While Sachin Tendulkar has without doubt been the crowning achievement of the sport of cricket and the rejuvenated nation of India, what follows in the wake of his gargantuan glory brings to light the ancient Upanishadic teaching – everything positive comes with its own inbuilt negative.
There are hordes of so called followers of cricket in our very nation who lift their hind quarters to pee their quaint peeves on the monumental achievements of the man. These consist of the self proclaimed defendants of the society who try to hide their irrational envy behind righteous indignation at a man making money for his phenomenal contributions; the zonal yellow journalists, with a flair for statistical ignorance, who try to cut down each and every exploit of the remarkable cricketer with reasons and ratios that redefine ridiculous; armchair metaphysical scholars who vociferously object at a mortal man being given the sobriquet of 'god' by his following. A most pathological bunch of losers if there ever was any. If the master symbolises the height of Indian achievements in the past couple of decades, these callous critics probably underline all that is wrong with the nation, bringing alive the celebrated history of colonial divide and rule, the propensity to wallow in the muck of one's own making, of being satisfied with glorified mediocrity.

However, the collective contamination of these social stinkers can do little to tarnish the halo that has been the result of two decades of resplendent brilliance, etched with one hundred glittering gemstones.

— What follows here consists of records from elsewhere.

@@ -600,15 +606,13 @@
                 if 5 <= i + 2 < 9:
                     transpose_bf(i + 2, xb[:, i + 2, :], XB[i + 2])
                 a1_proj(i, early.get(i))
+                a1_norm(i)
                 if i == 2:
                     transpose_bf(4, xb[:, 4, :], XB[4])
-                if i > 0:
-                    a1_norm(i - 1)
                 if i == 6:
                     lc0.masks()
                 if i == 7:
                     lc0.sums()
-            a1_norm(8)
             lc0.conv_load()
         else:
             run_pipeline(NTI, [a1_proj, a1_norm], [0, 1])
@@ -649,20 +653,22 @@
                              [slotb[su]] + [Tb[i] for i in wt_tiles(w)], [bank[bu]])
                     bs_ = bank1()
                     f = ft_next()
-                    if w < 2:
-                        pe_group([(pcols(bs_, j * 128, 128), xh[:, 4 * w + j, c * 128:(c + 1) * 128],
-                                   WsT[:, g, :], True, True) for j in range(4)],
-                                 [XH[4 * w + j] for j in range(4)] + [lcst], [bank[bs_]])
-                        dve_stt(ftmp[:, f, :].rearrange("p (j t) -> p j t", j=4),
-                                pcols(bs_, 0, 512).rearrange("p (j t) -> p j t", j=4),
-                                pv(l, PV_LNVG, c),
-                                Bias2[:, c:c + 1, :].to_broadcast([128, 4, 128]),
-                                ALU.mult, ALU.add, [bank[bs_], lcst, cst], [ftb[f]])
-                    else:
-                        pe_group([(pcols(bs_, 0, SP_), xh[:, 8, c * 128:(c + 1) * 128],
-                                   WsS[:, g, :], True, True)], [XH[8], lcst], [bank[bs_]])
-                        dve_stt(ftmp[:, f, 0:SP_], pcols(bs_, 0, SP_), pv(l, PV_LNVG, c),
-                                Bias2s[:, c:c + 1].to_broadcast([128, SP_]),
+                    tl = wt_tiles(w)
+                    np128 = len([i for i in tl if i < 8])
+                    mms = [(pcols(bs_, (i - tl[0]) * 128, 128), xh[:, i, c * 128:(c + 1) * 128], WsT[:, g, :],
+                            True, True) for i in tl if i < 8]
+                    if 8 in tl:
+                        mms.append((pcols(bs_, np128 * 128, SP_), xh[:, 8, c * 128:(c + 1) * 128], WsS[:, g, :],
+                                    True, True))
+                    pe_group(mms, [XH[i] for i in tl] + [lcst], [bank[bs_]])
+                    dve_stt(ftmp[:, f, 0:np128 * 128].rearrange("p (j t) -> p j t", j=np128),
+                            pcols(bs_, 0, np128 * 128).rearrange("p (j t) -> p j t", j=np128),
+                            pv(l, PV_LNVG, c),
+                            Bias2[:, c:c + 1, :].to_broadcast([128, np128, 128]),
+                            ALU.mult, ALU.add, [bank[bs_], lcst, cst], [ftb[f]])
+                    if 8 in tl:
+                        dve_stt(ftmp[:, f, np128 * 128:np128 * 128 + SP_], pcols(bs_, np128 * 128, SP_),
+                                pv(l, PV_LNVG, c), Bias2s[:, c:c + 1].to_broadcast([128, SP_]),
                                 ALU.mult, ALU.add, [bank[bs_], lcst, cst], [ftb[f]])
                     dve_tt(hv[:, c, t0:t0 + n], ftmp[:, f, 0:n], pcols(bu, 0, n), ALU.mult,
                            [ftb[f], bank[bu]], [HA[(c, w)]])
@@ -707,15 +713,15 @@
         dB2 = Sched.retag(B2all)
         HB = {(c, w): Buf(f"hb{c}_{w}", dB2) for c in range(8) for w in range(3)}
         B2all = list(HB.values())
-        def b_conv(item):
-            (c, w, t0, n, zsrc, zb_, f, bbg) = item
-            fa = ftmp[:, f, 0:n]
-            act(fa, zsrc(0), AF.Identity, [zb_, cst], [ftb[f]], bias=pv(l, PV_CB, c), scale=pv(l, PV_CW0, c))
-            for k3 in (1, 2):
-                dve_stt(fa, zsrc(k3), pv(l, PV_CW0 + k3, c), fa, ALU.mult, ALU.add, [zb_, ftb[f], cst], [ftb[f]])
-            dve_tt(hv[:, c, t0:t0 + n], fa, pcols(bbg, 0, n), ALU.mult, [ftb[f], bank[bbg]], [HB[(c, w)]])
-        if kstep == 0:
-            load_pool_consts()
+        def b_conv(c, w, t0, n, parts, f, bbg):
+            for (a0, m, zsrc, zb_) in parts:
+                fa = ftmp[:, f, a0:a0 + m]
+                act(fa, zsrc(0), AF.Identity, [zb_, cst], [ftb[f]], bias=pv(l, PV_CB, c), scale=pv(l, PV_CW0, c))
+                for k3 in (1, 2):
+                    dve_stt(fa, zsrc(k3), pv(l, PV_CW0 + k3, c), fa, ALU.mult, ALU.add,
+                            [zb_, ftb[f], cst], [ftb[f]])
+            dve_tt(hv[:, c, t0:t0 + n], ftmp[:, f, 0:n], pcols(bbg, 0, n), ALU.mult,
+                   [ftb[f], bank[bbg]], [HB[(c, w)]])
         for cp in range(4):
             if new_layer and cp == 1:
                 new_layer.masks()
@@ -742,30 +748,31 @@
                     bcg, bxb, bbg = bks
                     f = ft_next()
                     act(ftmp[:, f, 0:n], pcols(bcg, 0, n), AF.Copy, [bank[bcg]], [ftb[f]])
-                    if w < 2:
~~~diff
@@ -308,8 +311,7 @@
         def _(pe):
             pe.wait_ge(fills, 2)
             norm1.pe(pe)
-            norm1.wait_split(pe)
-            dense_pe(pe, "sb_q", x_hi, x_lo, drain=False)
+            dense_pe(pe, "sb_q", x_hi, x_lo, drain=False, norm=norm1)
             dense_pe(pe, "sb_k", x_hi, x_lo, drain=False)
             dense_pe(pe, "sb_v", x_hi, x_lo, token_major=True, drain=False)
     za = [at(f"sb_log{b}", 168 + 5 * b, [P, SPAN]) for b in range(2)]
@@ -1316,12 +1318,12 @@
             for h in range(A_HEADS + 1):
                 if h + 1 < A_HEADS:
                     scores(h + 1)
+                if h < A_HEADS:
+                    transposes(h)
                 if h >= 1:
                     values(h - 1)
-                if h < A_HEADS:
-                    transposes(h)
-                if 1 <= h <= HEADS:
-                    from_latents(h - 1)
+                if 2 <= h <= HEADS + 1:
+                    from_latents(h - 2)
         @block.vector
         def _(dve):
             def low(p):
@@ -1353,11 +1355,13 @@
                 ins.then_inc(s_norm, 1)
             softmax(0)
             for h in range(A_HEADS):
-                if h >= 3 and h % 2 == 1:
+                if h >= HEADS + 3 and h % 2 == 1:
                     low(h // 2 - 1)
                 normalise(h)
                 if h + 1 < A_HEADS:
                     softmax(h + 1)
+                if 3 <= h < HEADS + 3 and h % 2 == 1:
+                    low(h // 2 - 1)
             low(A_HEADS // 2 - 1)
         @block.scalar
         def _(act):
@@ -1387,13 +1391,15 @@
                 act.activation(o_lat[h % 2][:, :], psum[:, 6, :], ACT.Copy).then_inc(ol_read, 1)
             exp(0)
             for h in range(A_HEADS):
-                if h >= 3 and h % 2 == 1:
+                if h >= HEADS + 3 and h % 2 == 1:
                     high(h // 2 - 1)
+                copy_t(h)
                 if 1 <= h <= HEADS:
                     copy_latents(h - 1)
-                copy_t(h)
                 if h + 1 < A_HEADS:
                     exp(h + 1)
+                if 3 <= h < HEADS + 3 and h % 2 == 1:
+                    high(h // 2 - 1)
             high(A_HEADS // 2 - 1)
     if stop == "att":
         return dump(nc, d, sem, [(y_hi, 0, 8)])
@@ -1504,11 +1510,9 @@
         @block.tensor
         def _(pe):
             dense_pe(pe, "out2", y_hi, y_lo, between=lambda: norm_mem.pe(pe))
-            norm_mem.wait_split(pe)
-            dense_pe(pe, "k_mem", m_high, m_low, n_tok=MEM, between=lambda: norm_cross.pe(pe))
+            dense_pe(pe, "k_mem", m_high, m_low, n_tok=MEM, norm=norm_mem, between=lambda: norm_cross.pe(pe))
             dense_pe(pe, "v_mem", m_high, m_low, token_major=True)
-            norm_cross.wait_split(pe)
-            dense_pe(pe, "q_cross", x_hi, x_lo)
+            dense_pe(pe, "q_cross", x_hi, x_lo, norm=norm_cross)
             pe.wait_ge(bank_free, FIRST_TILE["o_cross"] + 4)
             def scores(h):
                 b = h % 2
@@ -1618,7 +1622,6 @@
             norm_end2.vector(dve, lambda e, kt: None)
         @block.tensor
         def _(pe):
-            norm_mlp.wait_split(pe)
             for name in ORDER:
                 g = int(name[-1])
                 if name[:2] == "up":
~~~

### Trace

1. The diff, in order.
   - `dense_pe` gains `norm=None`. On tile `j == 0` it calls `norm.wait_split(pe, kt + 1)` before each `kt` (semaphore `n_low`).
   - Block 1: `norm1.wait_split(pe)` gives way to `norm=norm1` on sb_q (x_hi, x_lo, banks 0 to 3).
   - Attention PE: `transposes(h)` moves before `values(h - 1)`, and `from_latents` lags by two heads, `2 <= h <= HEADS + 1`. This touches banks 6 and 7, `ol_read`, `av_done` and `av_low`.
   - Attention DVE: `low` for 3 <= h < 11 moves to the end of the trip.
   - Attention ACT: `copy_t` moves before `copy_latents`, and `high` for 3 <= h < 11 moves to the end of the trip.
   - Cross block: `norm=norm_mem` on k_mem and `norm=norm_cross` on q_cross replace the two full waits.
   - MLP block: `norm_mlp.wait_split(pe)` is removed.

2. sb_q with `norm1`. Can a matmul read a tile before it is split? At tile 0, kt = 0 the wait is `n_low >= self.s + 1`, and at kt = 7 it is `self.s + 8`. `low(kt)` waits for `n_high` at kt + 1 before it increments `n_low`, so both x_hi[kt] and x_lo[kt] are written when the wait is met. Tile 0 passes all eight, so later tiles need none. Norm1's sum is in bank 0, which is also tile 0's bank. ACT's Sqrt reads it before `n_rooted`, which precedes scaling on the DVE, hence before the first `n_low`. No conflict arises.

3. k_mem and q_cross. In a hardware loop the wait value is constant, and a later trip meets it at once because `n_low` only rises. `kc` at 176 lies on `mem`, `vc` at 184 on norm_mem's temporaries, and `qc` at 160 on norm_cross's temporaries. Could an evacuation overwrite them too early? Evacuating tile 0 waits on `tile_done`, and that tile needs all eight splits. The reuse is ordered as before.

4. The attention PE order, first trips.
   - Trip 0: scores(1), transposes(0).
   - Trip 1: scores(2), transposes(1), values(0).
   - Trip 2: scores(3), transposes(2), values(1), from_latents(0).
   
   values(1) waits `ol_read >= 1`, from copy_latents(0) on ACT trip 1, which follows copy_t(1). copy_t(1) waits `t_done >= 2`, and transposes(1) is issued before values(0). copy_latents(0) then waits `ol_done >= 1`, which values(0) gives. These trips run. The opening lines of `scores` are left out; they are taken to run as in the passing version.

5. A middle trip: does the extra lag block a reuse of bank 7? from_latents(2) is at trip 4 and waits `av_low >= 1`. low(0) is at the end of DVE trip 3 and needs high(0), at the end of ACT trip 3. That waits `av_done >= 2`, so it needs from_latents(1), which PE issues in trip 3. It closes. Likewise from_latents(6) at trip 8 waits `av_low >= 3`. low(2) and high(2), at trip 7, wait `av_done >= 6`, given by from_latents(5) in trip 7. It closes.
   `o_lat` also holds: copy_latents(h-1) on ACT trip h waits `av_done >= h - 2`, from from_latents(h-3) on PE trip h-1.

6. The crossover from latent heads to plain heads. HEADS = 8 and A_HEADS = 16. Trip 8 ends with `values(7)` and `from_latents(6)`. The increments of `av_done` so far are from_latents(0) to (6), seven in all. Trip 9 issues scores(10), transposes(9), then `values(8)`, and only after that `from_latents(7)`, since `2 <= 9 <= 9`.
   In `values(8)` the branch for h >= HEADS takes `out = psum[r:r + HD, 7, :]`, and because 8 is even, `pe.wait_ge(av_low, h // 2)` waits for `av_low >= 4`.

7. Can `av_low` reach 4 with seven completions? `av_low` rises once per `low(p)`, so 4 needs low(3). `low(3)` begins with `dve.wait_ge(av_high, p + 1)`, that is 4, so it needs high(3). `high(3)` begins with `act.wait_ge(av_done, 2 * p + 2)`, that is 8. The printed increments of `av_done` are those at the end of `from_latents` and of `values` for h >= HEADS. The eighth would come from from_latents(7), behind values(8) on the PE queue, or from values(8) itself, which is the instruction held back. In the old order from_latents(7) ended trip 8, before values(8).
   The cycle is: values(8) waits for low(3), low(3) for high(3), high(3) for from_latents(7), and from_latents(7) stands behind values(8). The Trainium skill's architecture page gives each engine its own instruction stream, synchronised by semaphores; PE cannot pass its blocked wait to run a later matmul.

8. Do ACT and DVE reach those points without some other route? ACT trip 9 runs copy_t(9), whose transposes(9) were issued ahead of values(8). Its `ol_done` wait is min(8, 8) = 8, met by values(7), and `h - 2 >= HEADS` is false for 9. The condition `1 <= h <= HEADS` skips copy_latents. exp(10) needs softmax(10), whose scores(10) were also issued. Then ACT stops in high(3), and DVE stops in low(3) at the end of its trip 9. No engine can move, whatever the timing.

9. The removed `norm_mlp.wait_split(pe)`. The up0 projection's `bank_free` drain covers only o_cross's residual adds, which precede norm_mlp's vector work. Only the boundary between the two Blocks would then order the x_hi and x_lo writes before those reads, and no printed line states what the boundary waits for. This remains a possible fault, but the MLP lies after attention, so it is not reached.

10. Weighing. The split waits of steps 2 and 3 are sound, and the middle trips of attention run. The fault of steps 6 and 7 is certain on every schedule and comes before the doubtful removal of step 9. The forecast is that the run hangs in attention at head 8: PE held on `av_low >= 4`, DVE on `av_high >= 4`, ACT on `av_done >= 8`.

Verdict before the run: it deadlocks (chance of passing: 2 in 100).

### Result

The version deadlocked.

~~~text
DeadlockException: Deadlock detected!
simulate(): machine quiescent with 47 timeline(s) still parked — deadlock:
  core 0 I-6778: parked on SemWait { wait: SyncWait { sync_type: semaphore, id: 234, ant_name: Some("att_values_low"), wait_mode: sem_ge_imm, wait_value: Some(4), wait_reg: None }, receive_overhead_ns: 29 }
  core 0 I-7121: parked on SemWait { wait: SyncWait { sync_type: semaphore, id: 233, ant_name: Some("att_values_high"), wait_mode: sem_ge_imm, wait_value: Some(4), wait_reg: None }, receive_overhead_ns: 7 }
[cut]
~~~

Whatever is the final goal, I await it with an amalgam of hope and trepidation. While nothing would be dearer to me than this giant of a little man to conquer whatever peak he sets sights on, summits the less of ability can hardly make out with the naked eye, a part of me dreads the day when he will make his way to the pavilion for the last time.

I have not known adult life without Sachin Tendulkar at the crease. Without the little man walking out at two drop for India, a whole generation of Indians will start walking alone.